これらのサービスが必要な場合は、Aspire Health Plan にお問い合わせください。

Aspire Health Plan がこれらのサービスを提供しなかった、または人種、肌の色、国籍、年齢、障害、または性別に基づいて他の方法で差別したと思われる場合は、以下に苦情を申し立てることができます。

アスパイアヘルスプラン
宛先: 控訴・苦情処理部
10 ラグズデール ドライブ スイート 101
モントレー、カリフォルニア州 93940
電話: (855) 570-1600、TTY: 711
ファックス: (831) 920-5903

苦情は、直接、郵送、ファックス、または当事務所への直接ご来所で申し立てることができます。苦情の申し立てに関してサポートが必要な場合は、上記の電話番号までAspire Health Planの会員サービスチームがサポートいたします。

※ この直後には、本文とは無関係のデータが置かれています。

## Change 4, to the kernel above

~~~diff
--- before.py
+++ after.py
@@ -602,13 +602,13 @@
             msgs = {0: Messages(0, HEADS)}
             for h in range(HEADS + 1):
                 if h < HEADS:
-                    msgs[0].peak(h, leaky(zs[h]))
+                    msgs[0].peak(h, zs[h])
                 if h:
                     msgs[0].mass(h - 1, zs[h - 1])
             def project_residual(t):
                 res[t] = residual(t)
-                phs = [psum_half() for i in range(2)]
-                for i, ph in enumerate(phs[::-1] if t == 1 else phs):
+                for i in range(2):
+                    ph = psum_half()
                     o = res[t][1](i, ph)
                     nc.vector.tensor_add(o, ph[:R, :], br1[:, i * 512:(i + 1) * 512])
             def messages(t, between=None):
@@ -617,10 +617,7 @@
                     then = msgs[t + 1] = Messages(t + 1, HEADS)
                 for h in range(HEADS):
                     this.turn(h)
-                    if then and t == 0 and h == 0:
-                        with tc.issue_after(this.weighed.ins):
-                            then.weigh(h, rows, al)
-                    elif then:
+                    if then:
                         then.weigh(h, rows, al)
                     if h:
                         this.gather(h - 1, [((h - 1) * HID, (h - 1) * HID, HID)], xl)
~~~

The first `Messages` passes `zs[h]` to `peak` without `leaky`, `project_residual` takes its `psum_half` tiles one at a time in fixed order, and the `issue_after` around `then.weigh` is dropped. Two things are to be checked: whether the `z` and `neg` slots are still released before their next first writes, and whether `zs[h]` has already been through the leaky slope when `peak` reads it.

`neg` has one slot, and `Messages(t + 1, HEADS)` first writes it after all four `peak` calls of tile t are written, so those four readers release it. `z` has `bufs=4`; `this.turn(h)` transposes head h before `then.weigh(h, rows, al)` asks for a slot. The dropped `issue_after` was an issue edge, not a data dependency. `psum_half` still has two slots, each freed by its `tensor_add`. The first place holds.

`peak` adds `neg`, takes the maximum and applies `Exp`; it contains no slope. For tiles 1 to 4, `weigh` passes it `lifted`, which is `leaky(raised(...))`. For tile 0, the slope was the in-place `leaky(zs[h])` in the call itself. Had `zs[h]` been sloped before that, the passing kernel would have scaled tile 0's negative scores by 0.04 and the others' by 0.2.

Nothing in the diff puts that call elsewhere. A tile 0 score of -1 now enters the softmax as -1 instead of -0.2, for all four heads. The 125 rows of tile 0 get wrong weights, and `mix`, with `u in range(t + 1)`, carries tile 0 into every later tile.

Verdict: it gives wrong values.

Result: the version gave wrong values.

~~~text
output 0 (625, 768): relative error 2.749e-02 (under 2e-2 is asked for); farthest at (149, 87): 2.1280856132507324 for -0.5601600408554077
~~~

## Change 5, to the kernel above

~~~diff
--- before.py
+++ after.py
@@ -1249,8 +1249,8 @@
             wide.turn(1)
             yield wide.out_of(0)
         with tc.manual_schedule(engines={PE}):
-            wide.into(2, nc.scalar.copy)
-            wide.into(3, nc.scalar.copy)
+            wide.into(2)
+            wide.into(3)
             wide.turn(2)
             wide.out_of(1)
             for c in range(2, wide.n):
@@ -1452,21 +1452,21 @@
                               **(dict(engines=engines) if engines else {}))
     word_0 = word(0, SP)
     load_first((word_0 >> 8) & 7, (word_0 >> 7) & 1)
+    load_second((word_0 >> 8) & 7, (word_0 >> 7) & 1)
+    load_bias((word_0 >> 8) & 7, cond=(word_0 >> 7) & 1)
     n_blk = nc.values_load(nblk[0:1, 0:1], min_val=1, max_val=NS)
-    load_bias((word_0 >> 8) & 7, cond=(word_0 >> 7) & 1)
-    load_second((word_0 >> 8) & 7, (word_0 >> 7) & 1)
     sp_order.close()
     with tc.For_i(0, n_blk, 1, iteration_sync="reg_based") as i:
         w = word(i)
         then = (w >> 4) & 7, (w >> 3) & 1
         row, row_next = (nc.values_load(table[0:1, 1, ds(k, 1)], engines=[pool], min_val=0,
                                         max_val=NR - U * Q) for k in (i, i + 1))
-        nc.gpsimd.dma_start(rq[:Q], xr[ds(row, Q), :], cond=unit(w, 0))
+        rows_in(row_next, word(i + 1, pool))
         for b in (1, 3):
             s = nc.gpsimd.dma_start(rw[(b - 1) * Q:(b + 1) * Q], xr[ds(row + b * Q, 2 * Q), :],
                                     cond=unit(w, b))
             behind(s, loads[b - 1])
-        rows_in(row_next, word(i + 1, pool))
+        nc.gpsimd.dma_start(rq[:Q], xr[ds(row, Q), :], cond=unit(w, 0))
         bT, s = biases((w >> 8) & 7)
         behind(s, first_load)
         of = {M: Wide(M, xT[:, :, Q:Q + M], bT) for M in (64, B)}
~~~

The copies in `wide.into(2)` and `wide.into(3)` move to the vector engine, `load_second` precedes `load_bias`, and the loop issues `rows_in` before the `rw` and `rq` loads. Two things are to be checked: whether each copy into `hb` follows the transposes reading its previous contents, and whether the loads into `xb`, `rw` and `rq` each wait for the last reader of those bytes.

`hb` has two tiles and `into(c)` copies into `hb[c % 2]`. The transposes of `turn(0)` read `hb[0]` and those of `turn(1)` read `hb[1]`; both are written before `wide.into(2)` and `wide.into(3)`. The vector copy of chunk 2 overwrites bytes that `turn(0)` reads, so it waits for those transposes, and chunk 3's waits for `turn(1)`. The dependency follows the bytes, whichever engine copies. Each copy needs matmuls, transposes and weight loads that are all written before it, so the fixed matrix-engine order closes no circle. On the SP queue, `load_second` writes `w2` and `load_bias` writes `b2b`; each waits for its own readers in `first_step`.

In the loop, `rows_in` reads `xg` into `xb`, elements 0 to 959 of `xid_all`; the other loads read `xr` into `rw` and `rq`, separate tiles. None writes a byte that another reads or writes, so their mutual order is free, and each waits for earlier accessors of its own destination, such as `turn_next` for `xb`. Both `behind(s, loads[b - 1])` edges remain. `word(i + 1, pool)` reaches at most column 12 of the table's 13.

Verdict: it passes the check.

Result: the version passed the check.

また、米国保健福祉省公民権局に公民権に関する苦情を電子的に提出することもできます。このポータルは、以下のリンクからアクセスできます。 https://ocrportal.hhs.gov/ocr/portal/lobby.jsf、または郵便または電話で

米国保健社会福祉省
200 インディペンデンスアベニュー SW。
HHHビル 509階
ワシントンD.C. 20201
1-800-368-1019, 800-537-7697 (TDD)。